If there's one defining image of 1996 so far, it's of a tree ringed by humans. There stands the noble oak/larch/sycamore in aloof silence, and there lurk the watchers, standing with arms folded as if they were taking part in some druidical, maypole-fancying ceremonial whose significance is lost in some antiquarian folkie's escritoire. The fact that, on closer inspection, the tree is full of besieged cthonic radicals and the surrounding daisy chain is composed of blue-chinned flatfeet and negative-IQ security men does not detract from the image's potency. It has been haunting me, and for a good reason: an exact replica of the Newbury protest took place in my garden the other day.

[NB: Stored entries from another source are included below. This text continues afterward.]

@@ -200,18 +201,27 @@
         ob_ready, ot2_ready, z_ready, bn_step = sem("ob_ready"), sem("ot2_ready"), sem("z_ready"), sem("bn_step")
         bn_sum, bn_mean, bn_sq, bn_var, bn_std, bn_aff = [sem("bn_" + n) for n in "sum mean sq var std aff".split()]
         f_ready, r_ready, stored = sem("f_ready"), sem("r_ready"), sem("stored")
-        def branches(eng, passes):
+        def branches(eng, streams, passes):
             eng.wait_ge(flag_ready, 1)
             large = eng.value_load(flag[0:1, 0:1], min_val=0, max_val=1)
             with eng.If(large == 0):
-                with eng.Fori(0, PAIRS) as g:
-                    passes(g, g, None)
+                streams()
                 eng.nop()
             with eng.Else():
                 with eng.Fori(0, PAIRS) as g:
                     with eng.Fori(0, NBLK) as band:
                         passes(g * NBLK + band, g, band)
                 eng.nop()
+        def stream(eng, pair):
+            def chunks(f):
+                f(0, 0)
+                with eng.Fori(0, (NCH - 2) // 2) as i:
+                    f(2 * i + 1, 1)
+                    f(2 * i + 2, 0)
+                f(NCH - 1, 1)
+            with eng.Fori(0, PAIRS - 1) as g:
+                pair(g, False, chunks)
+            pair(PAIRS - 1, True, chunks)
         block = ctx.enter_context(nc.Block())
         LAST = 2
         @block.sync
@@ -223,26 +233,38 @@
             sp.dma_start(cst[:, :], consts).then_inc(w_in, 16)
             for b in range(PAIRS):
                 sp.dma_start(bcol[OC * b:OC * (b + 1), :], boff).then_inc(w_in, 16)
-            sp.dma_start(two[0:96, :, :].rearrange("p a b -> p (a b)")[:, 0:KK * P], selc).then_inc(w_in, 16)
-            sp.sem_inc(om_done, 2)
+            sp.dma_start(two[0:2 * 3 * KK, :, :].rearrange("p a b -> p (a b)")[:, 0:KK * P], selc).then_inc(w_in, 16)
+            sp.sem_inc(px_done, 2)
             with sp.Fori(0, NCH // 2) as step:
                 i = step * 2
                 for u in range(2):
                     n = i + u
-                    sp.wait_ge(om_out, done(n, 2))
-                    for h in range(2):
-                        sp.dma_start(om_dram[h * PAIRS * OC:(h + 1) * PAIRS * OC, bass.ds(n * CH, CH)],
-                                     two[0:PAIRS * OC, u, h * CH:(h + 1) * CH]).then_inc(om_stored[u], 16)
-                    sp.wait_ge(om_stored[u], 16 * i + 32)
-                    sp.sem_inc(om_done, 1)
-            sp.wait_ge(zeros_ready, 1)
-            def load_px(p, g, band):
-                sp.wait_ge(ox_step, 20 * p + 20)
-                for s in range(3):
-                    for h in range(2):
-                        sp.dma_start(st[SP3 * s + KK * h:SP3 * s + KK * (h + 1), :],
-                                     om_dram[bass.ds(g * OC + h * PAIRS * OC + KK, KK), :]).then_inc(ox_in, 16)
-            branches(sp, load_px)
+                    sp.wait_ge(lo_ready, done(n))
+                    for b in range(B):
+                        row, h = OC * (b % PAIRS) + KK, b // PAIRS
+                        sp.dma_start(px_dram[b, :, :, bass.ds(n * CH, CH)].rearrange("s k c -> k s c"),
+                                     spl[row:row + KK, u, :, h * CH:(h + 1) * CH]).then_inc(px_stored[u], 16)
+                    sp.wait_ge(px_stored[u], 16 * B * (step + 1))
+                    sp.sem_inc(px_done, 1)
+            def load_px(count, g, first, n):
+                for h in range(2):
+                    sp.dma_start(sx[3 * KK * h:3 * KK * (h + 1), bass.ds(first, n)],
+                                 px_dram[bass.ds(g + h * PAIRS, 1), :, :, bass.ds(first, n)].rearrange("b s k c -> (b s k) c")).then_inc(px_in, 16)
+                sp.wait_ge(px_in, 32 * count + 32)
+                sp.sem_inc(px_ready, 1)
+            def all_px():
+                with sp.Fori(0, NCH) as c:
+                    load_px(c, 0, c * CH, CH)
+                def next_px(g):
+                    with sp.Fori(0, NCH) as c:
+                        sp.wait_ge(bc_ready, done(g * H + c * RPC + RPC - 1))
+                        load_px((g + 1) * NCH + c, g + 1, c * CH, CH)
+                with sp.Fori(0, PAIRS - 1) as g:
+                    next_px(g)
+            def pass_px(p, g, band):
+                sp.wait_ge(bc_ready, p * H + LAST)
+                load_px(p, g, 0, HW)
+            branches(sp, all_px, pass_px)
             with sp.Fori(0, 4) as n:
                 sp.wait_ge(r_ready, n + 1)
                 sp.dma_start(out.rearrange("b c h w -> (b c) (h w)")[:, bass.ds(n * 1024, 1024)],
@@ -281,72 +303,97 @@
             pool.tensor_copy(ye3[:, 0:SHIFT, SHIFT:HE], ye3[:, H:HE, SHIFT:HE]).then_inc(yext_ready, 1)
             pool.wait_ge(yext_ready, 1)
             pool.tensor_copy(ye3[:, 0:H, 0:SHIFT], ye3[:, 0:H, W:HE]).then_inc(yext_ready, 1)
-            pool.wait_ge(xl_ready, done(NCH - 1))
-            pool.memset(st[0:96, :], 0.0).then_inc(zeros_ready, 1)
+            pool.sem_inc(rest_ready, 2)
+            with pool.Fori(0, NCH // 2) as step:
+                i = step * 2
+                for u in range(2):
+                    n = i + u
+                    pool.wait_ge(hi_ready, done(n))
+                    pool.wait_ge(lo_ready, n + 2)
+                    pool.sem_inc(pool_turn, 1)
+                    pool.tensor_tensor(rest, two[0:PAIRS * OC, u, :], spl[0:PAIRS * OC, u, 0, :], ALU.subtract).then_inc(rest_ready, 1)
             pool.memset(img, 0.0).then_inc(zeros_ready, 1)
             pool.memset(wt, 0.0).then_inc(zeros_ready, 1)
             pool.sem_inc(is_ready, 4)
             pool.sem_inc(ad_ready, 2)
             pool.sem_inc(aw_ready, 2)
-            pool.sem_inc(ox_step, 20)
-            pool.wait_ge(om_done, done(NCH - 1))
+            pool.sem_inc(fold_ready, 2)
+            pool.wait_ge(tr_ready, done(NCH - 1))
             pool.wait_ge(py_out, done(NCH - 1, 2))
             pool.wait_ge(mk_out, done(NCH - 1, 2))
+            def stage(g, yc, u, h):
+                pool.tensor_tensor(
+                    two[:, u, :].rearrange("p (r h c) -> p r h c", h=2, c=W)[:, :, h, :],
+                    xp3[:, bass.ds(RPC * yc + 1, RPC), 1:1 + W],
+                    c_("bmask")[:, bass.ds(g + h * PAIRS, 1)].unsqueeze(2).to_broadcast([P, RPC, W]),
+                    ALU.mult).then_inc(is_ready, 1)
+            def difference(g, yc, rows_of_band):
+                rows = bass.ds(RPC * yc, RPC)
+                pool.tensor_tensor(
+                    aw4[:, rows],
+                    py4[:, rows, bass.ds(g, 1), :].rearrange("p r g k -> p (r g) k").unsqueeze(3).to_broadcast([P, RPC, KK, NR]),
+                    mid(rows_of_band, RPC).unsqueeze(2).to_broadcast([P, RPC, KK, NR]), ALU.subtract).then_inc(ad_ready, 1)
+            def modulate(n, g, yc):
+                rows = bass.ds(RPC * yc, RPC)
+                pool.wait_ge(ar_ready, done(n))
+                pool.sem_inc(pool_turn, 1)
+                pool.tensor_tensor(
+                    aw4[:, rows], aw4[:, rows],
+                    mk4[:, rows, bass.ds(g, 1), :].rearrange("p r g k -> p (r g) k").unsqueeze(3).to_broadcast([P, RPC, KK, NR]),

I am no chainsaw-wielding dendrophobe. I love the things. Elder, beech, willow and their immemorial usefulness - Crecy arrows, cathedral rood screens, Edgbaston stumps - yeah, yeah, trees, frightfully British. But there's this ash in my garden which is, frankly, a pain. It shuts out the light in summer and dangles tendrils of poison ivy over us in winter. It sprang from a delinquent fallen sapling and now stands oafishly by the kitchen window like a bouncer. It had, we decided, got to go.

But this is Dulwich, where any action by local Forestry Horizontalising Operatives (as I believe tree fellers are known) has to be ratified by the local Estates Governors, a shadowy cabal who, for steely authoritarianism, would give the Venetian doges a run for their money. They sent round a Tree Consultant ("I'm afraid you've got a bad case of ingrowing bough..."), who duly scrutinised the sullen ash, like a Kyoto minimalist entranced by a flowering cherry.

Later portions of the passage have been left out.